Online demais, offline de menos
Para Viviane, existe uma correlação entre o uso de internet e a depressão, em especial no caso das redes sociais: “Você pode achar que as outras pessoas são mais felizes por causa desse aspecto negativo que é a glamourização. Ela te leva a percepções alteradas sobre os outros usuários”, explica. Portanto, como se passa cada vez mais tempo no ambiente virtual, essa exposição vai além das tarefas de trabalho e ocupa as interações sociais. “O componente da validação também gera a ansiedade. Pensamentos como por exemplo ‘Troquei minha foto, ninguém curtiu. Será que sou feia?’ são gatilhos. Quando interage dessa forma, a pessoa sente ansiedade e julgamento, e já vai olhar a postagem procurando ver se conseguiu corresponder às expectativas da comunidade online”, explica Viviane Santiago. Vale refletir sobre a forma como se está estabelecendo essas relações e quanto tempo está investindo nelas.
Como criar o hábito de escrever?
Como é algo a ser desenvolvido, esse “projeto” precisa receber energia dedicada, explica a expert. “Sugiro escrever pelo menos 20 minutos por dia, três ou quatro vezes por semana.
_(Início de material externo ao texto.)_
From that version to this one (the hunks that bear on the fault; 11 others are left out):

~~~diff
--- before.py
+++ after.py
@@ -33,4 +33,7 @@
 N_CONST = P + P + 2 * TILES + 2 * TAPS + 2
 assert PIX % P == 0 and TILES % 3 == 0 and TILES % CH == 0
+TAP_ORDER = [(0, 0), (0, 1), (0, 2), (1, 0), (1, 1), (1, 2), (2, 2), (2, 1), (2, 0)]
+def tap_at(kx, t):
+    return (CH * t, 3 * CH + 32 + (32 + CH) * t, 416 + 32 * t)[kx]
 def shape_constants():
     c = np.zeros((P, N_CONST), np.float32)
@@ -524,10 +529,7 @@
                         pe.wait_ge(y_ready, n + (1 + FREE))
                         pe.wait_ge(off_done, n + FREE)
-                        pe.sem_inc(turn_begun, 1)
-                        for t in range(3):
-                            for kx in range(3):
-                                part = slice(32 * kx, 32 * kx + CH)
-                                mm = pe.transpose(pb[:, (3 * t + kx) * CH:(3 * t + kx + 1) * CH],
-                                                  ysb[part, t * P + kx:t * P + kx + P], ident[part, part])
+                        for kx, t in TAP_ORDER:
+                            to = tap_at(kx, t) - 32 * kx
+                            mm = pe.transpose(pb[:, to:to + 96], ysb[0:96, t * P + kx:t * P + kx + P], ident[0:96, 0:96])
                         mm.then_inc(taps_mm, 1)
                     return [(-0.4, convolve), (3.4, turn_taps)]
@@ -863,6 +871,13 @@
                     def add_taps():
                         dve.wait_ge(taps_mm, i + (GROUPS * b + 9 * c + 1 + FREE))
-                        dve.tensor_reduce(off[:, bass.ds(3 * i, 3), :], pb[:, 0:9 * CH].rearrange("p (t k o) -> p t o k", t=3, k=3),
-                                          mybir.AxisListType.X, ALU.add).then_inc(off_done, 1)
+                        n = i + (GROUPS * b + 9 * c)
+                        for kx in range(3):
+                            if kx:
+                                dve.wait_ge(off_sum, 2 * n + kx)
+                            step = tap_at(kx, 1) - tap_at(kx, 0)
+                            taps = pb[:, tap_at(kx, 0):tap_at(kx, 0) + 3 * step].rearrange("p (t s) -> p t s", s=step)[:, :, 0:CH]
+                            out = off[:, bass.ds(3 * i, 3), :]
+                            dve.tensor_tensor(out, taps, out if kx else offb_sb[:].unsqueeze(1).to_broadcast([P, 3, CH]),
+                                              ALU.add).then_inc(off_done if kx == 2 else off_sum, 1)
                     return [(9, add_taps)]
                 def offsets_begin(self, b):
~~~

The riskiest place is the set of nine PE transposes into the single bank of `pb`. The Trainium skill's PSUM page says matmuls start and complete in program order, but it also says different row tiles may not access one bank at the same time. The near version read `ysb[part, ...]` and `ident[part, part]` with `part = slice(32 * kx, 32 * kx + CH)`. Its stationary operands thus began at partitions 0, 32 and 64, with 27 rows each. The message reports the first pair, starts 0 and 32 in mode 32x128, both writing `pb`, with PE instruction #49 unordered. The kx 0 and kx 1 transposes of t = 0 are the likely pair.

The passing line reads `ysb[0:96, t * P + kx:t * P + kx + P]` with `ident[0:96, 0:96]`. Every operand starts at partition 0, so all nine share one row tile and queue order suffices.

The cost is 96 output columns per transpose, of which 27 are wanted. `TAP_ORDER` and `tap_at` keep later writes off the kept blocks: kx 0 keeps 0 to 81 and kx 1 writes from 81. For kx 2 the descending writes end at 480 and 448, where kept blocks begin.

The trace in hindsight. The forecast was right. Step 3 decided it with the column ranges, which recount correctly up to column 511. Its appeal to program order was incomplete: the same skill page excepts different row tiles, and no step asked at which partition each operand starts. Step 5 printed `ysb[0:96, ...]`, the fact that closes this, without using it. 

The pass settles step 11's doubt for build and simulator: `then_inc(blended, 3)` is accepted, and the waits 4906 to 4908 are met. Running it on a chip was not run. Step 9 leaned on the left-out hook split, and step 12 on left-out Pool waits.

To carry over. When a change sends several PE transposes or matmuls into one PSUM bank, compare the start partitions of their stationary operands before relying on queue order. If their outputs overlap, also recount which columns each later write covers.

Se você puder fazer isso todo dia será ainda melhor. Faça de forma livre, sem regras, censuras e preocupação com a gramática, por exemplo”, diz. “Você pode ter um tema ou simplesmente escrever sobre o que estiver na sua cabeça.” E fazer isso à mão é melhor do que digitar, é claro. “Em tempos de internet, nos quais tudo é muito rápido; em tempos de multitasking, quando fazemos mil coisas de uma vez só, na maioria das vezes não estamos ancorados no presente momento, no aqui e no agora. Já quando se escreve, a gente desacelera e, nesse desacelerar, é possível se perceber melhor”, conta ela.
Razões para começar
Para finalizar, a Health Counseling lista razões bem práticas do porquê começar já a incorporar esse hábito na sua vida. A primeira delas é: “Escrever é um grande aliado da resolução de conflitos com outras pessoas porque no processo da escrita você consegue se conectar melhor com a percepção do outro”. A especialista também ressalta, em segundo lugar, que escrever aciona partes do cérebro bem diferentes do que o ato de digitar: “A escrita requer um movimento mais complicado dos dedos, da mão como um todo. E esse movimento estimula uma parte do seu cérebro, o córtex motor, o que causa um efeito parecido como o do Mindfulness”. E um terceiro ponto, como explica Viviane, é que escrever libera nosso potencial criativo: “Abre portas para a gente se conectar com soluções com as quais a antes não se conectaria. Cultive o unplugging, crie momentos no seu dia para desligar seu telefone e seu computador”, finaliza ela.